GOP Sen. Sessions is “deeply concerned.” Unfortunately, Sen. Sessions was one of the 19 GOP Senators who misguidedly gave Holder the benefit of the doubt and voted to confirm him.

It’s not like they hadn’t been forewarned of Holder’s “forgetfulness.”

Let me remind you that before his confirmation, Holder “forgot” to mention that disgraced former Illinois governor Rod Blagojevich had appointed him to probe corruption in the state’s casino licensing decisions. Holder pocketed $300,000 and — surprise, surprise — concluded that no corruption existed.

Bill Burck and Dana Perino at National Review:

In the brief — whose primary author, incidentally, was Robert Litt, at the time a prominent attorney at a major D.C. law firm and now appointed by President Obama as the intelligence community’s top lawyer — Holder and company made the argument that traditional law-enforcement tools, such as wiretaps, search warrants, Mirandized questioning, and the like, have served the nation’s security well and were sufficient to do the job. The government need not resort, they argued, to holding terrorists caught in the U.S. as enemy combatants, with no right to a criminal trial or to remain silent or to counsel during questioning, particularly if they are U.S. citizens.

The brief contains some candid admissions we haven’t heard from Holder since he took office: “It may be true that in some instances the government will not be able to obtain information from citizens who are informed of their right to counsel, or that obtaining that information may be delayed.” The authors do cite an academic study purporting to show that two-thirds of suspects provide incriminating information after being read their rights — but this suggests, of course, that one-third did not. Maybe that’s okay for criminals, but the prospect of one out of three suspected terrorists not cooperating is far from reassuring.

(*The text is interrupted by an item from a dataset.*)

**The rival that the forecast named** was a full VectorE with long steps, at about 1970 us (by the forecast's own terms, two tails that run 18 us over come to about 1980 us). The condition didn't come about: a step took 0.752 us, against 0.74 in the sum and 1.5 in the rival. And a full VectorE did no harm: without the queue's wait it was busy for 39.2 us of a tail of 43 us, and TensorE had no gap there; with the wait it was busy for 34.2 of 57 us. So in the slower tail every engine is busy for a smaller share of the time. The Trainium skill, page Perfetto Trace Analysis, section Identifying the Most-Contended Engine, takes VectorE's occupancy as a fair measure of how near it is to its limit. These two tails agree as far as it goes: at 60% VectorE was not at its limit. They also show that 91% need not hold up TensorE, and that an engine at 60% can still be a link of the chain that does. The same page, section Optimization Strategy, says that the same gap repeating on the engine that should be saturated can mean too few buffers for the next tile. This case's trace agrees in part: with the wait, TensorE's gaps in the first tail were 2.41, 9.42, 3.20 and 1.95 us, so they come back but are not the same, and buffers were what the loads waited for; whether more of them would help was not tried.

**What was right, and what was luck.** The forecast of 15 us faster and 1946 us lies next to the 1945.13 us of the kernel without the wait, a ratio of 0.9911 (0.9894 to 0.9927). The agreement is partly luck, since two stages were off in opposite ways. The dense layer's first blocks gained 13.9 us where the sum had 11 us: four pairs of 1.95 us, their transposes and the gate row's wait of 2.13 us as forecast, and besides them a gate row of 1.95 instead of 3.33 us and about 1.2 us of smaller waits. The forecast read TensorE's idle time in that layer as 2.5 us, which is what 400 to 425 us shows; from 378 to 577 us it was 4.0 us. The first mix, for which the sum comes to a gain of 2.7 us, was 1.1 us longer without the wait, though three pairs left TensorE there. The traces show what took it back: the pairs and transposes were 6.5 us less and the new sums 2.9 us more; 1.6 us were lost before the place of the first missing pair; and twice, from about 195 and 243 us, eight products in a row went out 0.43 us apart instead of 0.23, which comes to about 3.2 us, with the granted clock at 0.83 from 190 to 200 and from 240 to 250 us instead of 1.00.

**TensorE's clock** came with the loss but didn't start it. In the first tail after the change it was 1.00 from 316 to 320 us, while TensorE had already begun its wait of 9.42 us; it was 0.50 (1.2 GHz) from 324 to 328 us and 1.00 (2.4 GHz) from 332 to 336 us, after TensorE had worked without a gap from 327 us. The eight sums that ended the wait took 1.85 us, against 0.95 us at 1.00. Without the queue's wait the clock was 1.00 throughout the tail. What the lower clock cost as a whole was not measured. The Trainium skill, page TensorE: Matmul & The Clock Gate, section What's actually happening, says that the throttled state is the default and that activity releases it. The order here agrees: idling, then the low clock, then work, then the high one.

Whatever the numbers are, the brief leaves no doubt that Holder views the loss of intelligence information as sometimes an acceptable tradeoff because, to quote from the brief again, “as a Nation we have chosen to place some limits on Executive authority in order to protect individual authority.” Pre-Obama Holder well appreciated that under some circumstances, treating terrorists like criminal defendants may be less protective of national security than treating them like enemies of the United States. But he was willing to take the risk to reduce what he perceived as possible abuses of power by the executive branch.

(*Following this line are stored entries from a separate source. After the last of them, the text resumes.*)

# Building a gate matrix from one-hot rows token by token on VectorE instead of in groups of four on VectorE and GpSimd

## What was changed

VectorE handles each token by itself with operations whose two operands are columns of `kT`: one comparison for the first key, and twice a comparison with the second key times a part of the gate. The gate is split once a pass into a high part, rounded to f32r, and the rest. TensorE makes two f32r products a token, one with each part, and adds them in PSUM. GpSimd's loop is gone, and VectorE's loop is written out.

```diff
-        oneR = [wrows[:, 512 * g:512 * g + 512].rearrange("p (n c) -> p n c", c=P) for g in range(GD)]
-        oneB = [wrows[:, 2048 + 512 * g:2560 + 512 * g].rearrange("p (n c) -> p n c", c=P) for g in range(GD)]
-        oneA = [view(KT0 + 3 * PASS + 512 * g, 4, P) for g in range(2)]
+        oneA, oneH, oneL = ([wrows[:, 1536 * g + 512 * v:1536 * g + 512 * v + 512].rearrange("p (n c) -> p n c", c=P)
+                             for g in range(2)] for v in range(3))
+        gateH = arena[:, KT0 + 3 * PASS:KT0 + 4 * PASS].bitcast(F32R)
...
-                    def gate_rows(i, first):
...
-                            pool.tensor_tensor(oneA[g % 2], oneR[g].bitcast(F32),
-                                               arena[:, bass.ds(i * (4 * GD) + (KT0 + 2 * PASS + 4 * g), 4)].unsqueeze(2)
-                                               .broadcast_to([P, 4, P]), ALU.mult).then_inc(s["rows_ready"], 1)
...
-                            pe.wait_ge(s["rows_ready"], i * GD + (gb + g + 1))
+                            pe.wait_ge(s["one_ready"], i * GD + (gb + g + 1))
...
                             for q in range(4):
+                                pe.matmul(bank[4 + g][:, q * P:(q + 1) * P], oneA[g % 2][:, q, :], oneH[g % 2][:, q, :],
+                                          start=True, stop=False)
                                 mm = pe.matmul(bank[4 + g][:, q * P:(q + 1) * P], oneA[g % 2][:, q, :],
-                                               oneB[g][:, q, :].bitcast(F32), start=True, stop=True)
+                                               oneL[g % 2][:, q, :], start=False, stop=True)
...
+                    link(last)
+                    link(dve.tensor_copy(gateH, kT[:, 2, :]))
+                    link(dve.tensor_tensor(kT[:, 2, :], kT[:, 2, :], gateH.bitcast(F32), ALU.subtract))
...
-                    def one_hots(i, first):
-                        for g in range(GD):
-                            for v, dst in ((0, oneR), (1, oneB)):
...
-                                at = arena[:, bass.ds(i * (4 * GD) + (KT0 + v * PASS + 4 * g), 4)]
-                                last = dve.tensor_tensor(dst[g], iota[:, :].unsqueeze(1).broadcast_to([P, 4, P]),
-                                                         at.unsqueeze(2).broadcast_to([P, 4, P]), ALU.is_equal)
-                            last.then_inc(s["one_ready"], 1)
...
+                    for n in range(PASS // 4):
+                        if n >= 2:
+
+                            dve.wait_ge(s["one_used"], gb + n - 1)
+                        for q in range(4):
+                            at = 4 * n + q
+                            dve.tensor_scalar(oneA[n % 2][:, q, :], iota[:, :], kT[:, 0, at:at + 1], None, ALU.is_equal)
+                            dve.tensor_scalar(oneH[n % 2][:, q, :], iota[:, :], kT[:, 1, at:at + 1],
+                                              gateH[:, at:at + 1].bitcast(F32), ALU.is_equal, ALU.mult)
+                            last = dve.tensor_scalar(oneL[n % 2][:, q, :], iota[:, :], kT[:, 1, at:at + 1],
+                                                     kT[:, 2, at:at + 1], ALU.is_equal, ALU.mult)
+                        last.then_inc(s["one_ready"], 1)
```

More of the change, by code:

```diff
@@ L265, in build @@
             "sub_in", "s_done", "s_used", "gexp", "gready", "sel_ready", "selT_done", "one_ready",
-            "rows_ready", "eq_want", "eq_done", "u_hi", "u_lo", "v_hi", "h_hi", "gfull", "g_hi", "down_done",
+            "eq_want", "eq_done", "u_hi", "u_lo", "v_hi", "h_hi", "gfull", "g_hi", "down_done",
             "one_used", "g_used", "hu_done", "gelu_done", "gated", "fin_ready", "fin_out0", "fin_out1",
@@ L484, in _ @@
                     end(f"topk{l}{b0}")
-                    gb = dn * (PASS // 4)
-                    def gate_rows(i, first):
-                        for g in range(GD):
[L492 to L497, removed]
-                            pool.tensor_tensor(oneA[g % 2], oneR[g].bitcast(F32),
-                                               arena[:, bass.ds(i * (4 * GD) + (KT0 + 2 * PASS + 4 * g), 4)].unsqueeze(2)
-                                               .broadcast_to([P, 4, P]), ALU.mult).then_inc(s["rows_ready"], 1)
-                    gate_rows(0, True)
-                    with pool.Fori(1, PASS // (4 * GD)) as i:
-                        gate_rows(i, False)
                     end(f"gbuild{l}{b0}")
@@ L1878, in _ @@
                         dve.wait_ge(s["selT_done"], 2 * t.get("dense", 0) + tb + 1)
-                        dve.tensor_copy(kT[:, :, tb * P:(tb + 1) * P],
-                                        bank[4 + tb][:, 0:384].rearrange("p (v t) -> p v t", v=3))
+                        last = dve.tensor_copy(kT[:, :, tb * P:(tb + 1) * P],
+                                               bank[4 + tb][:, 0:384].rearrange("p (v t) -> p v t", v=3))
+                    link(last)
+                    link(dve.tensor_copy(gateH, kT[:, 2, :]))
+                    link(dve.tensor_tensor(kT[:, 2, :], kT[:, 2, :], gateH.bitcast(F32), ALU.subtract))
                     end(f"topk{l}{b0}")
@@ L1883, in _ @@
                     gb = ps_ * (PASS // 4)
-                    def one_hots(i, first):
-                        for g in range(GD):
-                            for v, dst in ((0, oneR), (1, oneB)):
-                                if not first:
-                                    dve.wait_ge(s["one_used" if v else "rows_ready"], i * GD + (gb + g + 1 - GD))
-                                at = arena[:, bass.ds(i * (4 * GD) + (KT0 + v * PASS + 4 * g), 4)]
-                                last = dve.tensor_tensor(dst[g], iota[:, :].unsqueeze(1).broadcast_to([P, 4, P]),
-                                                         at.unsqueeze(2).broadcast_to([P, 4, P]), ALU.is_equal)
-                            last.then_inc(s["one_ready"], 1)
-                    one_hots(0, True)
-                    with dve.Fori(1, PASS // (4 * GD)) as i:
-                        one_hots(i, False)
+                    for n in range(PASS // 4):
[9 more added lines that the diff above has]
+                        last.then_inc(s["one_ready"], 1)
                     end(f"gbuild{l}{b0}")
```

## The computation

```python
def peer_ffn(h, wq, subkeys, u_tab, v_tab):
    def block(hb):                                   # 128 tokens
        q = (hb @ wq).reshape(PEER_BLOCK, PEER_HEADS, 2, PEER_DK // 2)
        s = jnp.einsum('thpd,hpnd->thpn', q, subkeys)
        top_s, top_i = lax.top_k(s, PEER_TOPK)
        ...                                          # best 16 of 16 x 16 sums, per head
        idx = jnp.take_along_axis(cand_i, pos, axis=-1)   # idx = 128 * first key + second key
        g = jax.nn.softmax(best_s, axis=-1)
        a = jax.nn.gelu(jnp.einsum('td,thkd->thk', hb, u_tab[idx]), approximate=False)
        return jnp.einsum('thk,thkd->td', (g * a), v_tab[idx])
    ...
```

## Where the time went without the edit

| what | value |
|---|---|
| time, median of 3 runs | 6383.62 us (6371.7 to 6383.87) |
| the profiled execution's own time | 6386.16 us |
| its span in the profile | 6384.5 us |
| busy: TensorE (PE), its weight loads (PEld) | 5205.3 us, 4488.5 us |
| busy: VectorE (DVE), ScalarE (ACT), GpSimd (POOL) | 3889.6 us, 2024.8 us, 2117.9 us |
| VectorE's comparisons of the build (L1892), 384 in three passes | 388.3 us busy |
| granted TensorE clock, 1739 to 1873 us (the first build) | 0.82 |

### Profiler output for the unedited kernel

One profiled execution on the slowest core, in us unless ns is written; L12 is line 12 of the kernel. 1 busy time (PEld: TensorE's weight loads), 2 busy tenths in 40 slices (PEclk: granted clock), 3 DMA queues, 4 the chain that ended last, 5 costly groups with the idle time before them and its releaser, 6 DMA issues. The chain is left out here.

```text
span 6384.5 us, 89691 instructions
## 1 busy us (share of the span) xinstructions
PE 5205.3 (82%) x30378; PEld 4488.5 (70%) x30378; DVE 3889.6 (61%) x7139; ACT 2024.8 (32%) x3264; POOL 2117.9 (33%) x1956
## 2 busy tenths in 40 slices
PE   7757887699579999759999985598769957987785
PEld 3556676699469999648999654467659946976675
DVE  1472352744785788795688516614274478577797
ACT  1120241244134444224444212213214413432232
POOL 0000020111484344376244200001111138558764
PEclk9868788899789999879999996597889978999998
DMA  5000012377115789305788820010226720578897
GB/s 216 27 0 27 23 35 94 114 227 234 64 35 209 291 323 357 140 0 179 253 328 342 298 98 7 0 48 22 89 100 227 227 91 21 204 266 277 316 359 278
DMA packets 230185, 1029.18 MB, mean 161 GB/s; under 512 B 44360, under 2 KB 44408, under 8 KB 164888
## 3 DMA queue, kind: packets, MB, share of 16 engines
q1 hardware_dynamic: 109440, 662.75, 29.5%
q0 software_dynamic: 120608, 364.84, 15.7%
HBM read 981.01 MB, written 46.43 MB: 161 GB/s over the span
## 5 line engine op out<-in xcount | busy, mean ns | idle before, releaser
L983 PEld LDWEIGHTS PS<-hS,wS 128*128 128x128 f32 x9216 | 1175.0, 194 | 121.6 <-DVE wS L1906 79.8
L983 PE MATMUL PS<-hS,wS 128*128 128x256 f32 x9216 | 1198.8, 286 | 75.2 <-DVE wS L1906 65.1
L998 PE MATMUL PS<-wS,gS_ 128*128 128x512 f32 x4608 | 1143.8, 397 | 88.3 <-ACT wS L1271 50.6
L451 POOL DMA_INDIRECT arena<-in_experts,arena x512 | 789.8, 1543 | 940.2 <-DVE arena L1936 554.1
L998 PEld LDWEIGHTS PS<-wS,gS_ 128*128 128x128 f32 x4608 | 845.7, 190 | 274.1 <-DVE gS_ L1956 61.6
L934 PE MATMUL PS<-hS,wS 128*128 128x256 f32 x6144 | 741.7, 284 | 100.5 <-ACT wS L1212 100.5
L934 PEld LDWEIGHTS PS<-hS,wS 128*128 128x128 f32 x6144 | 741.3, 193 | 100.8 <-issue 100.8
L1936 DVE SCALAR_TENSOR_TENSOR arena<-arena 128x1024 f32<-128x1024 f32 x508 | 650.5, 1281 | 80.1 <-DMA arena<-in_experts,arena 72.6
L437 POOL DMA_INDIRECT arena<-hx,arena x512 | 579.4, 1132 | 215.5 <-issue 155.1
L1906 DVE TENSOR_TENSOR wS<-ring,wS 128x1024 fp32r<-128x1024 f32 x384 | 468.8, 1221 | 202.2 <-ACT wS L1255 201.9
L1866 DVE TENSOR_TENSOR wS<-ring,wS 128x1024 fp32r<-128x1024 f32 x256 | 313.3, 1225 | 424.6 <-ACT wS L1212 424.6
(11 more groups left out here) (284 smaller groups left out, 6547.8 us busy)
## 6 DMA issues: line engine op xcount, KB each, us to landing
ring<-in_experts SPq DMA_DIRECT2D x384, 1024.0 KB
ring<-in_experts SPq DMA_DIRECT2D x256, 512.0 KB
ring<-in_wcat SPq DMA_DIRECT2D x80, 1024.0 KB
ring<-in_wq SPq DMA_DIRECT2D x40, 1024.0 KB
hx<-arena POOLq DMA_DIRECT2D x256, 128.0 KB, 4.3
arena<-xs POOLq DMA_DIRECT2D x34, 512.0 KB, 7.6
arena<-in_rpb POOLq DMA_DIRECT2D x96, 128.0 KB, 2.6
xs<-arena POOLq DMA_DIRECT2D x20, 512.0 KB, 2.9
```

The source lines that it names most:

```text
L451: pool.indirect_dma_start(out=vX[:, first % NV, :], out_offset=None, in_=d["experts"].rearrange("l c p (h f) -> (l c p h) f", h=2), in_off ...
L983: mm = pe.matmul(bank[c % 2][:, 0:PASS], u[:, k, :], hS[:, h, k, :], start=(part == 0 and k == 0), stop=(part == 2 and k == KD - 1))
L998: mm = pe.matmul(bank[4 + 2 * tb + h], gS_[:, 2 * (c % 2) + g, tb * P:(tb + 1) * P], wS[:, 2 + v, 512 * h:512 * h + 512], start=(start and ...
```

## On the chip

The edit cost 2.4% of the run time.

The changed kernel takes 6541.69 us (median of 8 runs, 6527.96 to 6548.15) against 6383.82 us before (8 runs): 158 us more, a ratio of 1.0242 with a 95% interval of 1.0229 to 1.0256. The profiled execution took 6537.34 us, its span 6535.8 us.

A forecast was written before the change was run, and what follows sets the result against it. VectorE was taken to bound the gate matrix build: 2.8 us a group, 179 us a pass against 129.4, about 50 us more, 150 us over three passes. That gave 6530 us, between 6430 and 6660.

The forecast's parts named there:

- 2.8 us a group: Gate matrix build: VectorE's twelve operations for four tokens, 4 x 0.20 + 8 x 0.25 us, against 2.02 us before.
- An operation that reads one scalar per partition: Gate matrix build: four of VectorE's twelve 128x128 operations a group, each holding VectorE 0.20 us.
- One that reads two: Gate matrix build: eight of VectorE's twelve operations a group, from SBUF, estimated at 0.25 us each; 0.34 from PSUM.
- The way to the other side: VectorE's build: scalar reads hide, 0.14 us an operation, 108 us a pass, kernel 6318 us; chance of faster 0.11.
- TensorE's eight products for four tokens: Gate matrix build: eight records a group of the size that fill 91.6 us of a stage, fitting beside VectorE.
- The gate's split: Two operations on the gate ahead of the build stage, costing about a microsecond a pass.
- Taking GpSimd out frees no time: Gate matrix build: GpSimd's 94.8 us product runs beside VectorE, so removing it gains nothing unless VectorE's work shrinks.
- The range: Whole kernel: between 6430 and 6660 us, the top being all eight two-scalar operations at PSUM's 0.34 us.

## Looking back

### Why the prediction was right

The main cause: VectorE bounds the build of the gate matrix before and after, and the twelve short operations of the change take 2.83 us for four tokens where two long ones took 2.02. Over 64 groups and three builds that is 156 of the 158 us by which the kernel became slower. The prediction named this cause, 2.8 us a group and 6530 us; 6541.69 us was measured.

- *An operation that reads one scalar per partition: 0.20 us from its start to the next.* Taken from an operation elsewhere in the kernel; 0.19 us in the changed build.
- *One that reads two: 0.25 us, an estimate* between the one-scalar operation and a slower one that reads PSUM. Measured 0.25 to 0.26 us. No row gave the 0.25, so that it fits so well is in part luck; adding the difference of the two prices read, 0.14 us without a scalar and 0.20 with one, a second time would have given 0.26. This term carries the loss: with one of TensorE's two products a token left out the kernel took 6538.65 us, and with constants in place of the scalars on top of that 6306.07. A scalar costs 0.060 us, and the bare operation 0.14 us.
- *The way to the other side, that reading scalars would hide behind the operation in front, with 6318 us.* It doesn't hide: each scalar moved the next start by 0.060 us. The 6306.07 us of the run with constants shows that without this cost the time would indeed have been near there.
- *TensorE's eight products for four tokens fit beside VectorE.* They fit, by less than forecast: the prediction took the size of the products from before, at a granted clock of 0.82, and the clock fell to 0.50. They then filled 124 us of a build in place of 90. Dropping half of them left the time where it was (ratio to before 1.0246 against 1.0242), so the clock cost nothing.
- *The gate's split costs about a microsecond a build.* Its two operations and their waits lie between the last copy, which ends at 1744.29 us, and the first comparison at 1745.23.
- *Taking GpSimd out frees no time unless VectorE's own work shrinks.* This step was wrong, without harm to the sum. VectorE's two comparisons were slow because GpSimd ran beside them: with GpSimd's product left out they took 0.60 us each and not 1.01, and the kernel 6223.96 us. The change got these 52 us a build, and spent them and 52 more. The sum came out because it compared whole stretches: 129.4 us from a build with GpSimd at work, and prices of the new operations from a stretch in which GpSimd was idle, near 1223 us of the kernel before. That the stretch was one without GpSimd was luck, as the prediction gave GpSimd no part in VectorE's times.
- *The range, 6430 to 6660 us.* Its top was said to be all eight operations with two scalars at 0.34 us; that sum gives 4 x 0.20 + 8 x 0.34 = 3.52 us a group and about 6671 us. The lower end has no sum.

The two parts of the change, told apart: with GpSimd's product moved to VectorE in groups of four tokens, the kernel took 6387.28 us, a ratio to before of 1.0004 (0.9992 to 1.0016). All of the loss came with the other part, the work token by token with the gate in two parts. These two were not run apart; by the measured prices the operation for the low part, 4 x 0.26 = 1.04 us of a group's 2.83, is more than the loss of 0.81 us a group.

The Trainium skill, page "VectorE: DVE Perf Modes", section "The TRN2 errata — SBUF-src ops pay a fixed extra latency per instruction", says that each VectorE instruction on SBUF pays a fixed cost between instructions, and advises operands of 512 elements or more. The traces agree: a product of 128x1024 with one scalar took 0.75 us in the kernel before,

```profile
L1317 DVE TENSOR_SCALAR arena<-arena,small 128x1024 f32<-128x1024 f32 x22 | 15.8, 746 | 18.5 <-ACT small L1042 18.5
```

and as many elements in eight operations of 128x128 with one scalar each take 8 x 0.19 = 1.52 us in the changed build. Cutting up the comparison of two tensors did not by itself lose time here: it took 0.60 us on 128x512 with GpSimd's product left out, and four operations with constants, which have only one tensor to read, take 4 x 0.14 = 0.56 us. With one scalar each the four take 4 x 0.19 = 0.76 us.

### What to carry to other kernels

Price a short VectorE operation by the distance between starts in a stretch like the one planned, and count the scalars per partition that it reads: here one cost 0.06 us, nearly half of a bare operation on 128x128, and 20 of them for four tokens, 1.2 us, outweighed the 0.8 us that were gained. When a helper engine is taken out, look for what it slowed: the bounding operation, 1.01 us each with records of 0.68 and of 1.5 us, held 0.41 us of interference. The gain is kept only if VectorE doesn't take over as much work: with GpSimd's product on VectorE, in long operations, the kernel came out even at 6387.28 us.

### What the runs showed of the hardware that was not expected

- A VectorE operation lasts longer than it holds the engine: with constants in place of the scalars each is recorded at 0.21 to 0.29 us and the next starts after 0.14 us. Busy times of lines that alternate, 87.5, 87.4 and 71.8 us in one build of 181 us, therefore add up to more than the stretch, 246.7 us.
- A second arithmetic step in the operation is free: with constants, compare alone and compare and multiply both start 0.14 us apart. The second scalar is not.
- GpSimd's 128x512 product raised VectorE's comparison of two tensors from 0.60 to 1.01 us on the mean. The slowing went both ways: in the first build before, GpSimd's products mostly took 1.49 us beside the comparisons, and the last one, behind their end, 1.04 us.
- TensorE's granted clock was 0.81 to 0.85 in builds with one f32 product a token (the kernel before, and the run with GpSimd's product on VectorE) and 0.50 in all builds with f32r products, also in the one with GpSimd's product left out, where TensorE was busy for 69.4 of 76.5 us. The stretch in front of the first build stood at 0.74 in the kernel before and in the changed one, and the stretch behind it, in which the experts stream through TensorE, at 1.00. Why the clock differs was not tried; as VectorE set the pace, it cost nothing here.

The most illuminating statement on this point comes a bit later in the brief:

[We] recognize that these limitations might impede the investigation of a terrorist offense in some circumstances. It is conceivable that, in some hypothetical situation, despite the array of powers described above, the government might be unable to detain a dangerous terrorist or to interrogate him or her effectively. But this is an inherent consequence of the limitation of Executive power. No doubt many other steps could be taken that would increase our security, and could enable us to prevent terrorist attacks that might otherwise occur. But our Nation has always been prepared to accept some risk as the price of guaranteeing that the Executive does not have arbitrary power to imprison citizens.”

The brief does not specifically quantify what level of risk the nation should be willing to accept. Perhaps it is 33 percent, reflecting the one-third of people who don’t cooperate after being Mirandized. Or maybe it’s something like the 20 percent of detainees released from Guantanamo who return to the fight, which, the president’s top counterterrorism adviser John Brennan said, “isn’t that bad” compared to the 50 percent recidivism rate of criminals.

Conn Carroll at Heritage:

Attorney General Eric Holder may be our nation’s top law enforcement officer, but he is also a political appointee subject to Senate confirmation. The United States Senate should have been informed about what Holder views as ‘acceptable’ and ‘unacceptable’ risks to national security. Holder, the Department of Justice, and the White House all owe the American people a believable explanation as to why Holder failed to disclose these views.